El cuarto de hospital donde se encontraba mi padre. El mismo cuarto blanco en el cuál le habían dado la noticia de su enfermedad. El mismo cuarto blanco que mi padre visitaba en cada recaída. El mismo cuarto blanco donde recibía las quimioterapias. El mismo donde papá sufría. Era como si ese cuarto blanco estuviera reservado únicamente para él. Y para su sufrimiento.
No podía apartar mi mirada de él. Otra vez aquí.
Papá permanecía recostado en la cama del hospital, fingiendo estar dormido para no tener que platicar con nadie, su única manera en la que podía evadir alguna conversación no deseada.
Mi vista se tornó borrosa ante la aproximación de las lágrimas. Siempre que lo veo aquí, es el mismo deseo: ojalá él nunca tuviera que pasar por esto. Ojalá fuera yo y no él.

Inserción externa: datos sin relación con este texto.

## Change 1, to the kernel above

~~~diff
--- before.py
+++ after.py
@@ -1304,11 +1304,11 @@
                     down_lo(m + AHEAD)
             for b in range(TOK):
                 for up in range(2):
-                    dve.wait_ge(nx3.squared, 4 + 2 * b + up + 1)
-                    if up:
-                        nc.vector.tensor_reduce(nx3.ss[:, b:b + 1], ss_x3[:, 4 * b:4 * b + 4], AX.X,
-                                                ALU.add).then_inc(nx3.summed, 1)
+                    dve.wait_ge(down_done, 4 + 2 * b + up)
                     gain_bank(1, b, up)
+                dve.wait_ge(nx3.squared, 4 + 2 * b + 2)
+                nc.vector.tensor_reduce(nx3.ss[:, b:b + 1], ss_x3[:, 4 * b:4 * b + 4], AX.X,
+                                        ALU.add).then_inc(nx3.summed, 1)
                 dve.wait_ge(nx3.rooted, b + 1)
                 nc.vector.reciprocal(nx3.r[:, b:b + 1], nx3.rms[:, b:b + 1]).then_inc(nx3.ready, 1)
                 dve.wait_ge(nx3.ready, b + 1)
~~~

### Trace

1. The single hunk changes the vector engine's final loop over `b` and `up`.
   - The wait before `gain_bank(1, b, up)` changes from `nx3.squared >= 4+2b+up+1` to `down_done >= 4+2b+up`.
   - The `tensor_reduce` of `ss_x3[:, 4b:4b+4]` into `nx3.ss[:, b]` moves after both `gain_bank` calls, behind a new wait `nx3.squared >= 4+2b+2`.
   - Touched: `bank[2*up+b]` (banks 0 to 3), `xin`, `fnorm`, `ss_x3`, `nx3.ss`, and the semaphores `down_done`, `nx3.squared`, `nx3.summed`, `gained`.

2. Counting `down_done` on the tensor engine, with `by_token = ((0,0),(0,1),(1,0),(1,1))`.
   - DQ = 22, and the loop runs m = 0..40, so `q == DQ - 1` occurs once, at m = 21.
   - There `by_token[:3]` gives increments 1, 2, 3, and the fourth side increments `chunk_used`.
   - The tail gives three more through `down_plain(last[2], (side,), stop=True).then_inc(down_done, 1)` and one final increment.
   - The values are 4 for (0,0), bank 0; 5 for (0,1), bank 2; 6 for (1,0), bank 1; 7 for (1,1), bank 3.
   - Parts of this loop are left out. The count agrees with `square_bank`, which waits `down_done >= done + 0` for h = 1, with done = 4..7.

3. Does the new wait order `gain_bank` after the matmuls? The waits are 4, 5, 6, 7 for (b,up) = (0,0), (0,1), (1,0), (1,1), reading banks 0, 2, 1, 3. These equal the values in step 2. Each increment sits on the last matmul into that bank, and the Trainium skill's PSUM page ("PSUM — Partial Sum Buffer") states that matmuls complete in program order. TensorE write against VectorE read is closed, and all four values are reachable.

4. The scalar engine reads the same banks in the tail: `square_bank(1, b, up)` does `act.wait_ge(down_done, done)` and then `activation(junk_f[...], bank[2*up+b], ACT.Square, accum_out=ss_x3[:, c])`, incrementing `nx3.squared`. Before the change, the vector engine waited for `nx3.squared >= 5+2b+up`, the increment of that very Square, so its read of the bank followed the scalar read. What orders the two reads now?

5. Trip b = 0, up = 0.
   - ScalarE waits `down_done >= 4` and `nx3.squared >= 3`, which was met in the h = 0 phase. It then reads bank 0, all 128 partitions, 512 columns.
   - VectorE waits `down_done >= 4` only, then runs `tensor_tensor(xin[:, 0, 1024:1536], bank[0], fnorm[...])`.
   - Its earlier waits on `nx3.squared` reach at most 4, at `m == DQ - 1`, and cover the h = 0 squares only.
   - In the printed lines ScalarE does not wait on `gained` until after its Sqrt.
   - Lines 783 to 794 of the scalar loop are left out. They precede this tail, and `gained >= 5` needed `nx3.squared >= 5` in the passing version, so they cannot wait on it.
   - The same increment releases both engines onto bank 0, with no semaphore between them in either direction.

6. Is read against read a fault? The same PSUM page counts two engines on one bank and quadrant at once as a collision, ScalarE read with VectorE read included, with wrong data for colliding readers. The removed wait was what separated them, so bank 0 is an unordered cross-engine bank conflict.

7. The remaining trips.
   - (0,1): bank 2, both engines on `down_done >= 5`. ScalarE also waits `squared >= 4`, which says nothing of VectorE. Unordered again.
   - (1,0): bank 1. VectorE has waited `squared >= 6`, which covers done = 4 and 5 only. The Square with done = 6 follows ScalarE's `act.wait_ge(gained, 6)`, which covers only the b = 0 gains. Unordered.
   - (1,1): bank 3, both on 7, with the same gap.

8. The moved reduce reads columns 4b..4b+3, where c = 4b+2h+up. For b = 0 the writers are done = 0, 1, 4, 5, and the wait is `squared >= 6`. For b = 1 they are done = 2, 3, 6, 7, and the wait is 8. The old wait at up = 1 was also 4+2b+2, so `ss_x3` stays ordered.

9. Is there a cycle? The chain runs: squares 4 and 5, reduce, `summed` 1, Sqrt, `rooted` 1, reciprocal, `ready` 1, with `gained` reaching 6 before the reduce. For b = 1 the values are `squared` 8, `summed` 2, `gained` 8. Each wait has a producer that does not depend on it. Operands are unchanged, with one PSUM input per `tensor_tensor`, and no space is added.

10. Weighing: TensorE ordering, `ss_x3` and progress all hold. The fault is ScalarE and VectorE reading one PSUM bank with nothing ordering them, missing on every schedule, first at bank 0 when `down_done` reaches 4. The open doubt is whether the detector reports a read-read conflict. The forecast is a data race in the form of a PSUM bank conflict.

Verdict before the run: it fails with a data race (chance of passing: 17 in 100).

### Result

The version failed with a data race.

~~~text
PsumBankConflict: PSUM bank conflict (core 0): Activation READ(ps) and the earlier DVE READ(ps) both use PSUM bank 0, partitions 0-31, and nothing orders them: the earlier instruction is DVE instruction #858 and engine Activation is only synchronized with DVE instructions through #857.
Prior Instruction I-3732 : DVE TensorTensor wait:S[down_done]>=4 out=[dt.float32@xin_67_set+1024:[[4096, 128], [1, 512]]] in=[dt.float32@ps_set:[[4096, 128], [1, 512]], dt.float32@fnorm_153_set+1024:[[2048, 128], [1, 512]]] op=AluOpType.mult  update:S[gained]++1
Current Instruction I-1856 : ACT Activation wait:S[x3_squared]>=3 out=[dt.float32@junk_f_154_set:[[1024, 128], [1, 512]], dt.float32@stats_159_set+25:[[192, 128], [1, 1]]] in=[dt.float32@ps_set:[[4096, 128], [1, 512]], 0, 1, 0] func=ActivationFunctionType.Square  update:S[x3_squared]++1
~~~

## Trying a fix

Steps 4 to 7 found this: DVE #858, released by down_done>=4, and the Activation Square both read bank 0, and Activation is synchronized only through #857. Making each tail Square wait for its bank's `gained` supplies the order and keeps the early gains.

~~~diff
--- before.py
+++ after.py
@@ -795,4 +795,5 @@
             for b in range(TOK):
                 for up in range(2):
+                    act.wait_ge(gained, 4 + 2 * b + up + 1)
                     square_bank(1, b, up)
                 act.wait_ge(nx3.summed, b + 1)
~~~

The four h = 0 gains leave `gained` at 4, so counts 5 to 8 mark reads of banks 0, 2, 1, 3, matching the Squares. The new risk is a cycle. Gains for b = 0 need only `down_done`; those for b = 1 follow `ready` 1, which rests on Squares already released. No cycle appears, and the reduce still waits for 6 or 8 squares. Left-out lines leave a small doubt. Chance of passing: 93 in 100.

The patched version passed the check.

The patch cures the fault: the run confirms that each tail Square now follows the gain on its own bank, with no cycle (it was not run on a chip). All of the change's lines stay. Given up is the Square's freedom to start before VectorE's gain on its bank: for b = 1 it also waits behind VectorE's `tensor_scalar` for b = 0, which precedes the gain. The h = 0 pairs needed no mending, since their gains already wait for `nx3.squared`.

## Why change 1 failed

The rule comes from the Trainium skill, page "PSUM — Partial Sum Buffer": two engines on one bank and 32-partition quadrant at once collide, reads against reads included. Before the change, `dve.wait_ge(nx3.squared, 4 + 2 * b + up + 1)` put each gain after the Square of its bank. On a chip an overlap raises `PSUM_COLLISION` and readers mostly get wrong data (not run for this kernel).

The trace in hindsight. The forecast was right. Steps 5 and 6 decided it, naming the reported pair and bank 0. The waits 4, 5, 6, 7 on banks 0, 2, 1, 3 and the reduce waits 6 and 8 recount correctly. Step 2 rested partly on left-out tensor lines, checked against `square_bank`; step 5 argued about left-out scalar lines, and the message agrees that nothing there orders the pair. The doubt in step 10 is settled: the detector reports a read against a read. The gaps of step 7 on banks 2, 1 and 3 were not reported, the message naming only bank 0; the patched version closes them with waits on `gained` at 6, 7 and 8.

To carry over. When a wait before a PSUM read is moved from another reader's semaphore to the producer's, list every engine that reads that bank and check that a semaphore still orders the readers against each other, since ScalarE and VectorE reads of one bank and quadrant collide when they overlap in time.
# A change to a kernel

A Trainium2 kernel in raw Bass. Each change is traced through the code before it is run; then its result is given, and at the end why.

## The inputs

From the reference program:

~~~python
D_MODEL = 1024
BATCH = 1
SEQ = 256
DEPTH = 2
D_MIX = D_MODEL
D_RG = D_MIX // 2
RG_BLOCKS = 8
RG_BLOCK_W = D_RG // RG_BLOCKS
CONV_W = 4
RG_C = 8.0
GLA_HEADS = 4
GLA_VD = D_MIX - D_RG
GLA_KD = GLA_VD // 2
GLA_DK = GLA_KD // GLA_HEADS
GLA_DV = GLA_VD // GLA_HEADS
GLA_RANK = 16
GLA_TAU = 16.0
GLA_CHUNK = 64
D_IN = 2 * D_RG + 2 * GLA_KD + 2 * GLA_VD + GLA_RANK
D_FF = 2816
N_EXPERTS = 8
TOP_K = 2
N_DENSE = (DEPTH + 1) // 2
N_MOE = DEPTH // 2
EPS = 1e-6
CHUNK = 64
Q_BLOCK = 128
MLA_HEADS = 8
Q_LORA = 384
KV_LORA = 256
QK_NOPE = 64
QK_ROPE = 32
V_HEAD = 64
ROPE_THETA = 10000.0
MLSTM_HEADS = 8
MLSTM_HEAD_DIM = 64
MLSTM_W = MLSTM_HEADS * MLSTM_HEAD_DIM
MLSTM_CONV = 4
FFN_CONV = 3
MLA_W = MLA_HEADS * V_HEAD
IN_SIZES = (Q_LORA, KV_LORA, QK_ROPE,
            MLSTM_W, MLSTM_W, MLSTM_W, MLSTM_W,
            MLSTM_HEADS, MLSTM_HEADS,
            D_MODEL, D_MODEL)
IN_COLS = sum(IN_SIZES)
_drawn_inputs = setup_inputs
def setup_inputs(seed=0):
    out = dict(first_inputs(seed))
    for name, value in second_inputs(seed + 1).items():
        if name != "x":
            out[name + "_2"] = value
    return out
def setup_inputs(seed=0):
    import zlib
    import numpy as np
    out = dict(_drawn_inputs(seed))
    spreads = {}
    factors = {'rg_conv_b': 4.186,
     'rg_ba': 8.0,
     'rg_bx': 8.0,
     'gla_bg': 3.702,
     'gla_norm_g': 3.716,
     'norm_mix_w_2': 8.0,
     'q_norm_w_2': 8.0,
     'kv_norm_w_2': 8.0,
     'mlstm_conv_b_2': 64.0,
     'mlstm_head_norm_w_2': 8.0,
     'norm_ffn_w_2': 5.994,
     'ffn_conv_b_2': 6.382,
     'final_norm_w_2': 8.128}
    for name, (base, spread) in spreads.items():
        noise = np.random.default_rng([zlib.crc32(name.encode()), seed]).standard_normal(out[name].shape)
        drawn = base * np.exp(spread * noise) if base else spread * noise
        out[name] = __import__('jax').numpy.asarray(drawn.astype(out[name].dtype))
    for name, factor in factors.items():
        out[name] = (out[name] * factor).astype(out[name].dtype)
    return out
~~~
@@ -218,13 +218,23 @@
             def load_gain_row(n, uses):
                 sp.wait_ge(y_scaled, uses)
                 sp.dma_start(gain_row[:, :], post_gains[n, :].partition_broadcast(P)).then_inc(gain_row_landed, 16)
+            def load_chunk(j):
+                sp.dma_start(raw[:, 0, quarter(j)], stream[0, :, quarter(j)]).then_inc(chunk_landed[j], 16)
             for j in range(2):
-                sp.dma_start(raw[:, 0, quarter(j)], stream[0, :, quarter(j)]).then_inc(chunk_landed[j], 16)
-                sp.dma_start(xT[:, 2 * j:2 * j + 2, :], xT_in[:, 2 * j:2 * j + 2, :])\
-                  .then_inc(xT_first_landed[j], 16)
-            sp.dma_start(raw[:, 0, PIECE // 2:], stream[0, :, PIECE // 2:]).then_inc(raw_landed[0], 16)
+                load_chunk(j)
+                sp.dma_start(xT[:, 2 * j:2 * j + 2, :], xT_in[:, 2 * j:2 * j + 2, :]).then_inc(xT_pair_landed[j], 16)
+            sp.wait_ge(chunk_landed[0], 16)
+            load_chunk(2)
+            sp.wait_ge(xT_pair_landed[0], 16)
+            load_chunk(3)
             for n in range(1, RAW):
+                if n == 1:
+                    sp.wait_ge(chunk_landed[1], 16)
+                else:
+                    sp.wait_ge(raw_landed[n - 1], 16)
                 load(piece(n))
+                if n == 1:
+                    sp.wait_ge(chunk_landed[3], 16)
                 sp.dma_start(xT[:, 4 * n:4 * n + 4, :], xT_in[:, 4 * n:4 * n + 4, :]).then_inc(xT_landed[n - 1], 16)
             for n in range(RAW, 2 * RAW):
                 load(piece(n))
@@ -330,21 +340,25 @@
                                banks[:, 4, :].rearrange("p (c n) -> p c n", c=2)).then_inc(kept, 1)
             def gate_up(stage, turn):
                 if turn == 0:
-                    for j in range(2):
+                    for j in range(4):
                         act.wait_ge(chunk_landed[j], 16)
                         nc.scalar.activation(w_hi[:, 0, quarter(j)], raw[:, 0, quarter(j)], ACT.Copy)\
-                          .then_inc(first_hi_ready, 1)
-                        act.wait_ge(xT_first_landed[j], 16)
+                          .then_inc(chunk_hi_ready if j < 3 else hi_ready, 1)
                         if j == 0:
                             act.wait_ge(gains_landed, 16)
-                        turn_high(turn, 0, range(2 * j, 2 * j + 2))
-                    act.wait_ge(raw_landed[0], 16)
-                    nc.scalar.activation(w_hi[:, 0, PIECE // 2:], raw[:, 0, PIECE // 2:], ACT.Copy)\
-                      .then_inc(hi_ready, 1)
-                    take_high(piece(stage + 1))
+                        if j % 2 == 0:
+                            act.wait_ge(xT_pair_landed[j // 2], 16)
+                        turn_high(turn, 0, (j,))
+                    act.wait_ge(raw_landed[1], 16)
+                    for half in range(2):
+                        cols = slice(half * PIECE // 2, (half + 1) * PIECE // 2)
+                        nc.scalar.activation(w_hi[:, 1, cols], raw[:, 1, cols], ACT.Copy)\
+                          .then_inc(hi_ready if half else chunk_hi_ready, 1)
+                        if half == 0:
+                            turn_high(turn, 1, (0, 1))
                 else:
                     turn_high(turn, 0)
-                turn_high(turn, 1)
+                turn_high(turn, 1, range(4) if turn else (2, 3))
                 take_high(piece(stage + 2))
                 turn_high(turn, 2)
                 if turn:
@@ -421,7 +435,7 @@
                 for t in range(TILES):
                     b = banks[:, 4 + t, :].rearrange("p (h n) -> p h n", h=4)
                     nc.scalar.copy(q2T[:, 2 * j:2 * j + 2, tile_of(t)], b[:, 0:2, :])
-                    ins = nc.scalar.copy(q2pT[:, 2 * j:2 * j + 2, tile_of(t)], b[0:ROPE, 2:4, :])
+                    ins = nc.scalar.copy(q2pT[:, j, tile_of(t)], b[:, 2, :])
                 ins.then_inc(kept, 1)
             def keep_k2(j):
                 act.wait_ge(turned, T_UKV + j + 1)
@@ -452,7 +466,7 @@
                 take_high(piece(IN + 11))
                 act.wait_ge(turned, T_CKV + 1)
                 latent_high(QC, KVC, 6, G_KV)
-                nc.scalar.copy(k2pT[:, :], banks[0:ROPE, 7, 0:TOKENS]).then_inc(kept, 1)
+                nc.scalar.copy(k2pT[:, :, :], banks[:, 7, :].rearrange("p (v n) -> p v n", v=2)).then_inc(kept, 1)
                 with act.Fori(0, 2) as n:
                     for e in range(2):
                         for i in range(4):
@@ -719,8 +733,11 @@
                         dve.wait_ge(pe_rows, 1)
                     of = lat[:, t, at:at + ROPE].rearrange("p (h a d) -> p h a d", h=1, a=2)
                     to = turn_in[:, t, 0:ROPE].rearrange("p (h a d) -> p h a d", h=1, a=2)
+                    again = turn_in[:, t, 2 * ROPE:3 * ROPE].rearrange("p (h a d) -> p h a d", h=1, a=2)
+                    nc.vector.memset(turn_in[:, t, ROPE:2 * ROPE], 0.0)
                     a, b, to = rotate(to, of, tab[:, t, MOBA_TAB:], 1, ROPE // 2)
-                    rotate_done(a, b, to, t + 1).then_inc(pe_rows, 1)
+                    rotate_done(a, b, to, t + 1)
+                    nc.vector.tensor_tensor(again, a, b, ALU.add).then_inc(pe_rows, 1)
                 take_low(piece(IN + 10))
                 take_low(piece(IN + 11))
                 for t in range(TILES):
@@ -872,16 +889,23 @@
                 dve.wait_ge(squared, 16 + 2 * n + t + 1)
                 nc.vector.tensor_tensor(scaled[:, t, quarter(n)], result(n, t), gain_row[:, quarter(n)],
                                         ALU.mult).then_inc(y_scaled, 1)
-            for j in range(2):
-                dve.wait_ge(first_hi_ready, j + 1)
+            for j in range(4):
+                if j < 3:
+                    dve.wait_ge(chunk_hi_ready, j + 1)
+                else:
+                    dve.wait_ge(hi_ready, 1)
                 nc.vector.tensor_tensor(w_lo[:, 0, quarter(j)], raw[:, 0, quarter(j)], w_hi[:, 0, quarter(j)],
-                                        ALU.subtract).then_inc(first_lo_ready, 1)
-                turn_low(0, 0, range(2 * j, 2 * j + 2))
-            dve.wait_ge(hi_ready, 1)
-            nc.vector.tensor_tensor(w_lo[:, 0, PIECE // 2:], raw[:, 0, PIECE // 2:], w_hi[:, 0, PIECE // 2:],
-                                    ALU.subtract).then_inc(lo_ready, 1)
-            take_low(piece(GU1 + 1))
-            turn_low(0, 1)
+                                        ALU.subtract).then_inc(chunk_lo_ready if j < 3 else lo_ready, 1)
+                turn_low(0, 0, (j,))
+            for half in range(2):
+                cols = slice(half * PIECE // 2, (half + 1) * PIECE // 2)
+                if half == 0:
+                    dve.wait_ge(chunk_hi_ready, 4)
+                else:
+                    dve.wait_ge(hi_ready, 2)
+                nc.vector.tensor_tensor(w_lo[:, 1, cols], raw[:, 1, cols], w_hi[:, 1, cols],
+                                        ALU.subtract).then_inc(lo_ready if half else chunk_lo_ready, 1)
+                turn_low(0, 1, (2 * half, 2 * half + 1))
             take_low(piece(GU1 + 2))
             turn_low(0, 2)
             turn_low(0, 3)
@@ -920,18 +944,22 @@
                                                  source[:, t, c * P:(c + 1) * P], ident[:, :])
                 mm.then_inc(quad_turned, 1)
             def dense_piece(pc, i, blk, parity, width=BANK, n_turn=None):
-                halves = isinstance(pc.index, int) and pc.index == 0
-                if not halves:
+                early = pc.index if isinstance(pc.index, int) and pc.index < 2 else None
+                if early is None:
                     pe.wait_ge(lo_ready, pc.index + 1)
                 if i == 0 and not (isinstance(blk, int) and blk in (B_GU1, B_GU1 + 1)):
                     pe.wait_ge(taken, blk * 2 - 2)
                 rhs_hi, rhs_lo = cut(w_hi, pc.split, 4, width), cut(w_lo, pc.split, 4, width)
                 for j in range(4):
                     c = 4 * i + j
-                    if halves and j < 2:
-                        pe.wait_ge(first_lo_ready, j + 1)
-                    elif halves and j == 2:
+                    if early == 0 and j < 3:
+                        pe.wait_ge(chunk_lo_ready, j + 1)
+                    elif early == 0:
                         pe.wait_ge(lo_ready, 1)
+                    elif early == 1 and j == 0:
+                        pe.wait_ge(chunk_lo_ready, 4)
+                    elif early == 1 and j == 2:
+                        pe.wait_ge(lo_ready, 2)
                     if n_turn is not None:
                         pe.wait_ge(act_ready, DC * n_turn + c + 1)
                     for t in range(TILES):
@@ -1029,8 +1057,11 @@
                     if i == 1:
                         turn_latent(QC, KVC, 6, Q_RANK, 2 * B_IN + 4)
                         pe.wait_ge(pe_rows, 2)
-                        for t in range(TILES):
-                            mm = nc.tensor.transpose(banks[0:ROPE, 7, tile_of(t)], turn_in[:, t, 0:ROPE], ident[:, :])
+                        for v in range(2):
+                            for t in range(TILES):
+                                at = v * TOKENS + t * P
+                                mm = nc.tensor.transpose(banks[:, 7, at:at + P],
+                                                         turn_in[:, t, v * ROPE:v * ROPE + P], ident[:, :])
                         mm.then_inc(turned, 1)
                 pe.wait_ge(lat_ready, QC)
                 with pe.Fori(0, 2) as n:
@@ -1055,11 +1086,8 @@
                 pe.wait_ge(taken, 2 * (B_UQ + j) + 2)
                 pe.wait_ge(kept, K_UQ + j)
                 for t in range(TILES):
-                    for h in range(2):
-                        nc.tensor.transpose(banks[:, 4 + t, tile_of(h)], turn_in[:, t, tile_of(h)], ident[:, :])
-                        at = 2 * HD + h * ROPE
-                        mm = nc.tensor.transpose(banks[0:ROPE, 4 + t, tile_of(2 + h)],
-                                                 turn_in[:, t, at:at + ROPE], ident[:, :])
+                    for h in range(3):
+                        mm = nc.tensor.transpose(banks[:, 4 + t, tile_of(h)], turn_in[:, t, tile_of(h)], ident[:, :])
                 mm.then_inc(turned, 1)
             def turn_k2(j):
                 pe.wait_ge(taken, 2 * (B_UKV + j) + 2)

Los recuerdos de mi infancia junto a él me inundaban. Parecíamos dos personas diferentes. Yo ya no era una niña, y él ya no era aquel hombre joven que nunca le temía a nada. Ahora estaba postrado en una cama de hospital, y lo que más me dolía era su falta de esperanza, su falta de compromiso y su desinterés por mejorar su salud.
¿En qué momento llegamos a ser tan miserables?
Lo vi despertar y me acerqué para tomar su mano.
—Hola, viejito —susurré y acaricie su rostro—. Que bueno que ya te encuentres mejor. Lo importante es que estés bien y que estés tranquilo —aclaré mi voz y escondí mis lágrimas lo mejor que pude.
—No fue para tanto, ya estoy bien. —Desvió su mirada a la pared para evadir mi regaño. Solo pude notar sus ojos llenándose de lágrimas, pero él las limpiaba rápidamente—. No tenías que venir ni dejar de hacer tus cosas, ya has hecho mucho por mí.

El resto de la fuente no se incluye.